Effect of nut coke addition on stage 3

The third stage ends with melting and draining out of the liquid from the bed, which is noticed from the maximum possible bed contraction achieved during the experiment (Figure 1). The end temperature for the third stage (T ₃) is observed to decrease from 1550°C to 1539°C with 40 wt-% nut coke addition (Figures 4 and 8). Owing to the early start and strong drainage rate in the presence of nut coke, the T ₃ temperature decreases with nut coke addition.

At the end of the third stage, liquid drains out to leave the unconsumed coke in the bed. Now due to the presence of unconsumed nut coke, the final bed displacement (D ₃) is observed to decrease with the nut coke addition (Figure 8).

Figure 8.

Effect of nut coke addition on the third stage bed characteristics temperature (T ₃) and contraction (D ₃).

Bed displacement and temperature range

The first (ΔT_a ) and third (ΔT_c ) stage temperature range is observed to increase with the nut coke addition (Figure 9). However, the highest impact of nut coke addition is on the second stage (softening stage) (Figures 4 and 9). As discussed, the second stage temperature range is driven by the kinetics of iron oxide reduction and carburization of the reduced iron [9]. The presence of nut coke in the bed not only improves the reduction kinetics of the ferrous raw materials but also increases the carburization of the freshly reduced iron. Consequently, the melting of the ferrous burden shifts to the lower temperature [9,25], which results in a shortening of the second stage temperature range (ΔT_b ). ΔT_b is shortened by 103°C (347–244°C) upon 40 wt-% nut coke addition. Additionally, nut coke limits the sintering among the ferrous raw material particles by physically hindering the contact among them [17]. Moreover, nut coke acts as a frame at the time of burden softening to undergo less contraction. Consequently, in the second stage, the displacement range (ΔD_b ) is decreased by 43 % (69 % to 26 %) upon 40 wt-% nut coke addition (Figure 9(b)).

Figure 9.

Effect of nut coke addition on temperature and displacement ranges of different stages. (a) Temperature range. (b) Displacement range

Nut coke enhances the reduction degree of the ferrous burden to increase the first stage temperature range (ΔT_a ). ΔT_a is marginally increased by 6°C (157–163°C) with 40 wt-% nut coke addition in the ferrous bed (Figure 9(a)). Despite a higher reduction in the ferrous burden due to the support provided by the nut coke in the bed, in the first stage, a decrease in the bed shrinkage range (ΔD_a ) is observed. Similarly, the third stage displacement range (ΔD_c ) is observed decreasing with nut coke addition. ΔD_c is reduced by 12.5 % (36.2 % to 23.7 %) with 40 % nut coke addition in the ferrous bed (Figure 9(b)). The unconsumed nut coke present in the bed is the prime reason for the decrease in ΔD_c .

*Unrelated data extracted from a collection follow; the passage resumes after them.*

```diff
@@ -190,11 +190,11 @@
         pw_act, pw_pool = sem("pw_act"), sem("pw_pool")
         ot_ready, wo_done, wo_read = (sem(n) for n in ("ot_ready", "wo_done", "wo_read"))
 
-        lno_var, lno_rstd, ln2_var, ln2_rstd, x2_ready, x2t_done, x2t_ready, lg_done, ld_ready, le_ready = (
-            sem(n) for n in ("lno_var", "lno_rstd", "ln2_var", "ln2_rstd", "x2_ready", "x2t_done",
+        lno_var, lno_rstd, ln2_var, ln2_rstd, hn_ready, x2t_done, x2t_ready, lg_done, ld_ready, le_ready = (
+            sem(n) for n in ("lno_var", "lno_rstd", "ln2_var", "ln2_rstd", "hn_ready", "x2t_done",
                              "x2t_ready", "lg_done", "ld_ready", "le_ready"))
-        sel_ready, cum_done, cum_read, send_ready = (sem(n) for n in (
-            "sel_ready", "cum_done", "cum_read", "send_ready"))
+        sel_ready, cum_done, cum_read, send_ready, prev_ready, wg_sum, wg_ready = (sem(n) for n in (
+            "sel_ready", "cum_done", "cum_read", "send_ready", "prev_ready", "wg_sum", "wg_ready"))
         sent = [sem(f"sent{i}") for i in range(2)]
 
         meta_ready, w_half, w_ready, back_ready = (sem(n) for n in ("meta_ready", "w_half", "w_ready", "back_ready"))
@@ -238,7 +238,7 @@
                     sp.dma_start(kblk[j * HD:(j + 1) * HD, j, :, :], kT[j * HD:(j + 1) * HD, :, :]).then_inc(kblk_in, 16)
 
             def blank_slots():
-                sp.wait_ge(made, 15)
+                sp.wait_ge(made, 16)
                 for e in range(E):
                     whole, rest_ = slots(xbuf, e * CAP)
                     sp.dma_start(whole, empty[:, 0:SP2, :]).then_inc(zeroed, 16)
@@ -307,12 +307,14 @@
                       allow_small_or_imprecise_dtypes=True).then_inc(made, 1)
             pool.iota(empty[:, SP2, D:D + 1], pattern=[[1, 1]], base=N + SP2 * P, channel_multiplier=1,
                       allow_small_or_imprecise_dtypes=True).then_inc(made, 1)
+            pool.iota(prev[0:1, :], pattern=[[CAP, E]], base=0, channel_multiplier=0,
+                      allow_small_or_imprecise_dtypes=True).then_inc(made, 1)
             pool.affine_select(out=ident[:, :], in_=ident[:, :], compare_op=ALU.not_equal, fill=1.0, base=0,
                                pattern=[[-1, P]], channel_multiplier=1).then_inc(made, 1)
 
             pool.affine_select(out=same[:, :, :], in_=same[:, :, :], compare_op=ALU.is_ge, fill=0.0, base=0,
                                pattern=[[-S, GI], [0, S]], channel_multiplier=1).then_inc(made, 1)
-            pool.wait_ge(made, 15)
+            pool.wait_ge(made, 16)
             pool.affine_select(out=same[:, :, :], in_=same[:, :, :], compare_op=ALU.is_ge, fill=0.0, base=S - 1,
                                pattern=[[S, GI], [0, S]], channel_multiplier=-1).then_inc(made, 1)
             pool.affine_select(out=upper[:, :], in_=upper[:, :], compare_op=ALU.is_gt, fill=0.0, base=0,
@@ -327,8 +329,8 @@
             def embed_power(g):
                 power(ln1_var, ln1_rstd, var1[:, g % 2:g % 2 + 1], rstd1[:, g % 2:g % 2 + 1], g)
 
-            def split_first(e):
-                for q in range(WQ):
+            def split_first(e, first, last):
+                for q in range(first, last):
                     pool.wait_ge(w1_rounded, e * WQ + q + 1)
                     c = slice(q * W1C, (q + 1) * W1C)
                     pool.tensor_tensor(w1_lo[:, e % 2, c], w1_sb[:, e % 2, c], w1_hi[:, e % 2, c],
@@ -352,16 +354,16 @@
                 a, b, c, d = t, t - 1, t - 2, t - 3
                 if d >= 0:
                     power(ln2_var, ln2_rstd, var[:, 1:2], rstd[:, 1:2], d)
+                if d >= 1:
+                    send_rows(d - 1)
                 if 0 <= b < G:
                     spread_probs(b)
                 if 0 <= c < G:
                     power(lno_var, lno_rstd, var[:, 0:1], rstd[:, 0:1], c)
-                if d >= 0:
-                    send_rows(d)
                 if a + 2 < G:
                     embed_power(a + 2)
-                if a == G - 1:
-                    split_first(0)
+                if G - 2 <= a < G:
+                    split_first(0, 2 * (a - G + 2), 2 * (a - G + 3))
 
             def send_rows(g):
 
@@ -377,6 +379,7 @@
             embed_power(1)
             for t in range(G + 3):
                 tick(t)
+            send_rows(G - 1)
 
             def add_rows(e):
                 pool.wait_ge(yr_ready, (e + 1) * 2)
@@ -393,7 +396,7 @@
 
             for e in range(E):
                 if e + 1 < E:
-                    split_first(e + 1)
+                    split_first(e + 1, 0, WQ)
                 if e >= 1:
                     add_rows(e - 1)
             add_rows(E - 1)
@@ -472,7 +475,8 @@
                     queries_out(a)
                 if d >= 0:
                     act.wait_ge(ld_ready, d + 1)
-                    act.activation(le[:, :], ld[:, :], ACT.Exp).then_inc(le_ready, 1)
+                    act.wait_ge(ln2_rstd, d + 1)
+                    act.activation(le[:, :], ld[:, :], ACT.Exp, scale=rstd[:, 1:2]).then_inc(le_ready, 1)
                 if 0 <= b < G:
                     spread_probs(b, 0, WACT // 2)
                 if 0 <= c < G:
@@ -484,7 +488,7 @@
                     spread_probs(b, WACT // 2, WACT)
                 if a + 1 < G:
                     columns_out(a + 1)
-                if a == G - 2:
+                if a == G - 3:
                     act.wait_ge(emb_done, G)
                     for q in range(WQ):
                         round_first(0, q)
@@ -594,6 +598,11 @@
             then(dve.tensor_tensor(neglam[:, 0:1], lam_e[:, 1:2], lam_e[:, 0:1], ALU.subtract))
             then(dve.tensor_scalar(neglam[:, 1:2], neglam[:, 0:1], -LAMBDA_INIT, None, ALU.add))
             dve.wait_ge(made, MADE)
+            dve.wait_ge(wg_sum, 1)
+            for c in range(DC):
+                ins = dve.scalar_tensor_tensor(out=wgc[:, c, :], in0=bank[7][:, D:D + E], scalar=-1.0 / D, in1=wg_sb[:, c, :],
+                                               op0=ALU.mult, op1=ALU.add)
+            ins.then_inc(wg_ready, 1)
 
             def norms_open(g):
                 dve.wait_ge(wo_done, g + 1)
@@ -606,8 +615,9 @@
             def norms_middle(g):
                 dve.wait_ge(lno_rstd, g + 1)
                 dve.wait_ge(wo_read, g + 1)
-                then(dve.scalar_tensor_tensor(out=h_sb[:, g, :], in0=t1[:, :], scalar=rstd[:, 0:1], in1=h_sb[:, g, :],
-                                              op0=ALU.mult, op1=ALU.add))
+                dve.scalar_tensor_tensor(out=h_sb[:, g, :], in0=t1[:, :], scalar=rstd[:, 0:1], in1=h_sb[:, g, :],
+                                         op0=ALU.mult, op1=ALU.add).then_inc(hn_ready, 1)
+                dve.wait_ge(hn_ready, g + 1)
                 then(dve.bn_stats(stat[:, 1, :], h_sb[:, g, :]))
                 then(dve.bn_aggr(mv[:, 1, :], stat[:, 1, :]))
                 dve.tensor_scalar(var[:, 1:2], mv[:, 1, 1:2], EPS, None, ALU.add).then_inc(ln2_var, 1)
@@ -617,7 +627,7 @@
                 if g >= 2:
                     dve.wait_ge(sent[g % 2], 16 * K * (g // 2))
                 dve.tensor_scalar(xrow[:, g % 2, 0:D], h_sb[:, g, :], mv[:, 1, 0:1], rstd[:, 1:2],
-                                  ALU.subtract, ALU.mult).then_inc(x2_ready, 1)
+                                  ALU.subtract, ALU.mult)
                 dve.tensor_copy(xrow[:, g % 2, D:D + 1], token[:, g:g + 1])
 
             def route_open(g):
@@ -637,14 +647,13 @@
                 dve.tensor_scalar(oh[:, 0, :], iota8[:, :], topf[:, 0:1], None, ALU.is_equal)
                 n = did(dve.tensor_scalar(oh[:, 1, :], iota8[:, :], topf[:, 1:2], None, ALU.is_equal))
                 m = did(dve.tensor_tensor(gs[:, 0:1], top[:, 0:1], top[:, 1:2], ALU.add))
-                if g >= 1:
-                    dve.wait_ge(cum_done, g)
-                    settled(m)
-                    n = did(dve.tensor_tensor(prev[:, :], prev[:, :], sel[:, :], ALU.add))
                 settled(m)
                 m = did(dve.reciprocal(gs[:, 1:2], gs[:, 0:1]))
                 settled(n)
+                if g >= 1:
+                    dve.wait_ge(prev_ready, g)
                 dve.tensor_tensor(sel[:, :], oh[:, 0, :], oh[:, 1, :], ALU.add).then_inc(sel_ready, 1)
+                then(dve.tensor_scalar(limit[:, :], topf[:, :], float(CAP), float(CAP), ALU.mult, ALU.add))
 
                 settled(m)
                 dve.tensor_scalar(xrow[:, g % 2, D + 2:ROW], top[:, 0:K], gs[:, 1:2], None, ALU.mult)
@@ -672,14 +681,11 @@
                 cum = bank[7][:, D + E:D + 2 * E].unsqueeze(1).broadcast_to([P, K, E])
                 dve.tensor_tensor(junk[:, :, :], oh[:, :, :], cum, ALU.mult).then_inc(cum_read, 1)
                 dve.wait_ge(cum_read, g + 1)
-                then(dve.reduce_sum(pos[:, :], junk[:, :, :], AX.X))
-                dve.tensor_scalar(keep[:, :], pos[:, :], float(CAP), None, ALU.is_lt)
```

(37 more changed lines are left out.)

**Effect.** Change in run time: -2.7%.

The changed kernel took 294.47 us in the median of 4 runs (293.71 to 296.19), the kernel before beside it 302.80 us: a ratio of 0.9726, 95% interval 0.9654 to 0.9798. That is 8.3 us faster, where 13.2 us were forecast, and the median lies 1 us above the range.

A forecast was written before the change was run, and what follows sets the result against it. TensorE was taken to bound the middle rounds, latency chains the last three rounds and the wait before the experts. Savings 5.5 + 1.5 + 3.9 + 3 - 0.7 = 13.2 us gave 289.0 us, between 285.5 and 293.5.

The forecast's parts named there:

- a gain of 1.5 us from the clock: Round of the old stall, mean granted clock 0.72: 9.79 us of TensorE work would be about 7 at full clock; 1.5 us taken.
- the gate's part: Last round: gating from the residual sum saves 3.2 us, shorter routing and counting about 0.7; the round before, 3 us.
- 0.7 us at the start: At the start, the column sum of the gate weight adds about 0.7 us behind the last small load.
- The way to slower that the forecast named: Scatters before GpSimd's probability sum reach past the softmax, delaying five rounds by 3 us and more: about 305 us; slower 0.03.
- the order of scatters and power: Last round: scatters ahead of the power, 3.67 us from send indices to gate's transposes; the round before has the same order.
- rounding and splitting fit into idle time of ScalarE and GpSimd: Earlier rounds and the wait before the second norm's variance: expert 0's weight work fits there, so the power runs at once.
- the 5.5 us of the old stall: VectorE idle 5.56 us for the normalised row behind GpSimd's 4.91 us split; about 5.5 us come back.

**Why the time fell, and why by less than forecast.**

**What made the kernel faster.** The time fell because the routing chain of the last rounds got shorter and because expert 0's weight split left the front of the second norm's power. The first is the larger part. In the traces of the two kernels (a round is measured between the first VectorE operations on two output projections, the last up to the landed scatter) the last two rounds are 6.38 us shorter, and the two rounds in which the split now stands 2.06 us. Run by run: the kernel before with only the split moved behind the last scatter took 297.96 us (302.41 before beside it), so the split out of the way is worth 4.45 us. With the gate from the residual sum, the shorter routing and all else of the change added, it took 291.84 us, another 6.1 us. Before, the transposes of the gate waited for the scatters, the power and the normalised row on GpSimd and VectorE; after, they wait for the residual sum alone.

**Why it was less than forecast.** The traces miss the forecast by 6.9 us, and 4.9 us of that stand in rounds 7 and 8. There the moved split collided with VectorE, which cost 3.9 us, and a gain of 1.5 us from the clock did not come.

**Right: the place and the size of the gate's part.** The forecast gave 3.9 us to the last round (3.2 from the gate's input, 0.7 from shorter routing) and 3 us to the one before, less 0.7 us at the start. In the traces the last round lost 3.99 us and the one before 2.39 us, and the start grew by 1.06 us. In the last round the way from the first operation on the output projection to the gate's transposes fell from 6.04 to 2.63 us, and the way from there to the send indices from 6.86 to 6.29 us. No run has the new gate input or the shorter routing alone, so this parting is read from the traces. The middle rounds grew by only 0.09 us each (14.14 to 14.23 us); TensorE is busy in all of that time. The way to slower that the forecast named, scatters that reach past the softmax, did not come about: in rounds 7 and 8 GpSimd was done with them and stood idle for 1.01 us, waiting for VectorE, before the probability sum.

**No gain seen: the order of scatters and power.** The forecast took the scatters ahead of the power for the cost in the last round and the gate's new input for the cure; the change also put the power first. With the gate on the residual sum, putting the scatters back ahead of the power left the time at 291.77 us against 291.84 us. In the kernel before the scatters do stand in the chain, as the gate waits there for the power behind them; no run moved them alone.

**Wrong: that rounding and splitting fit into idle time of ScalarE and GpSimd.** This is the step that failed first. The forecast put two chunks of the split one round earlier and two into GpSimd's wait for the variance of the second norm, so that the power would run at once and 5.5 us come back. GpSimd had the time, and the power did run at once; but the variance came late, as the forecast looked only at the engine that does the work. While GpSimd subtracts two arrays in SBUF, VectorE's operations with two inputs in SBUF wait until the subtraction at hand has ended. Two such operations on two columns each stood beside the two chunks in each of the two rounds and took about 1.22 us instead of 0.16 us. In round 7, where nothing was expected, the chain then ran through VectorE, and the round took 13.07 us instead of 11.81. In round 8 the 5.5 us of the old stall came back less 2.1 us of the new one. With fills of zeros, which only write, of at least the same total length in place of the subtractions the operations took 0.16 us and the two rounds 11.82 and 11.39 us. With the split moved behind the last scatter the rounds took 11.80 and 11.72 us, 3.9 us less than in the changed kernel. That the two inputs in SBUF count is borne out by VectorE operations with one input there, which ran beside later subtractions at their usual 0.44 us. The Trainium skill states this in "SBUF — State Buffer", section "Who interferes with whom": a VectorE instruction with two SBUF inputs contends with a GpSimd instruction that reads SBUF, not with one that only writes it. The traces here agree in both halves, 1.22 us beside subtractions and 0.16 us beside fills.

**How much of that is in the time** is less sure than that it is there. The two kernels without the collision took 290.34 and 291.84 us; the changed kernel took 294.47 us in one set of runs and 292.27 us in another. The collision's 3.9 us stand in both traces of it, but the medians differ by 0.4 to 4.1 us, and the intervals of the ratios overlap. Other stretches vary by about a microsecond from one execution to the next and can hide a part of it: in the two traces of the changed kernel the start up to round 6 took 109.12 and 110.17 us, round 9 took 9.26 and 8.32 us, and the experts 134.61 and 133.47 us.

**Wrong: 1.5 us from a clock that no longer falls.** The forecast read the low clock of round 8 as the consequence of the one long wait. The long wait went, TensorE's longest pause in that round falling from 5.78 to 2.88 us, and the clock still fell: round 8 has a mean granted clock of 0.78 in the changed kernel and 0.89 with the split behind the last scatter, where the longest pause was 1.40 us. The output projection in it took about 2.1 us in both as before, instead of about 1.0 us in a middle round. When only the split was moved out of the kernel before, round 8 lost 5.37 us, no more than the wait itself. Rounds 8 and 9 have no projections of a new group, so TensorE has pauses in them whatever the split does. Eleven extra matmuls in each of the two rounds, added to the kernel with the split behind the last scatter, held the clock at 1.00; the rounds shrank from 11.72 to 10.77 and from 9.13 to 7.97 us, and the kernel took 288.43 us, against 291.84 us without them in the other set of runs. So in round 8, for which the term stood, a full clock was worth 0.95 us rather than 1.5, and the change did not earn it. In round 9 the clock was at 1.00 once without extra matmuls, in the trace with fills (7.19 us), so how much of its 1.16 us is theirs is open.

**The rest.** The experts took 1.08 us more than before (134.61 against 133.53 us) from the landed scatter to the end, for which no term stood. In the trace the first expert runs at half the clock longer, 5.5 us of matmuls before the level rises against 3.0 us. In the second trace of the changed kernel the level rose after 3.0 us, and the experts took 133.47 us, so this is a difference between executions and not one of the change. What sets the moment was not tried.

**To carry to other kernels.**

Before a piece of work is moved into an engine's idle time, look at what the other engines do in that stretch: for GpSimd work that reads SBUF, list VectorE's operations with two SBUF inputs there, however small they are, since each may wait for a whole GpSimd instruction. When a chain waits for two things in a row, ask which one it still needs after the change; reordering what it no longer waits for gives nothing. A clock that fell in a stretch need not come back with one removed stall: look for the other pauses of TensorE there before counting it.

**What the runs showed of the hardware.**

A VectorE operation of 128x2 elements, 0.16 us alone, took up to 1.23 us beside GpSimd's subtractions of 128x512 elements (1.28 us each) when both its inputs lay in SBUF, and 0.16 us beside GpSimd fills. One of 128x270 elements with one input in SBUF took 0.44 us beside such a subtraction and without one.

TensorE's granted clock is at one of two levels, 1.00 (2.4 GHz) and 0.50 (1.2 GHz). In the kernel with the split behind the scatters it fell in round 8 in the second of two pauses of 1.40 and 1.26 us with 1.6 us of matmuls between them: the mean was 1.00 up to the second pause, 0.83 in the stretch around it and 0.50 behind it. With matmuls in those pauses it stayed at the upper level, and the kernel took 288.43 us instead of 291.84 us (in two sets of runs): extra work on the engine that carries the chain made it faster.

Effect of nut coke addition on ferrous bed gas permeability

The effect of nut coke addition on gas permeability (pressure drop) of ferrous bed (pellet and sinter mixture) is shown in Figure 10. In general, with the nut coke mixing in the ferrous bed, the high pressure drop regime is shifted to the low temperature range and the area under the curve is observed low. Various effects of the nut coke addition on the bed characteristic derived from pressure drop curves are discussed below.

Effect on the bed characteristic temperatures

The characteristic bed temperatures are examined from the measured pressure drop profiles according to the definition laid in Figure 2 and Table 4. The bed softening temperature (T_s ) is observed to increase by 44°C (1374–1418°C) upon 40 wt-% nut coke addition with the ferrous raw materials. The increase in softening temperature (T_s ) is due to the higher reduction degree achieved on the ferrous burden [17]. Additionally, the nut coke provides interstitial voids to accommodate the softening burden to delay the rise in a pressure drop across the bed.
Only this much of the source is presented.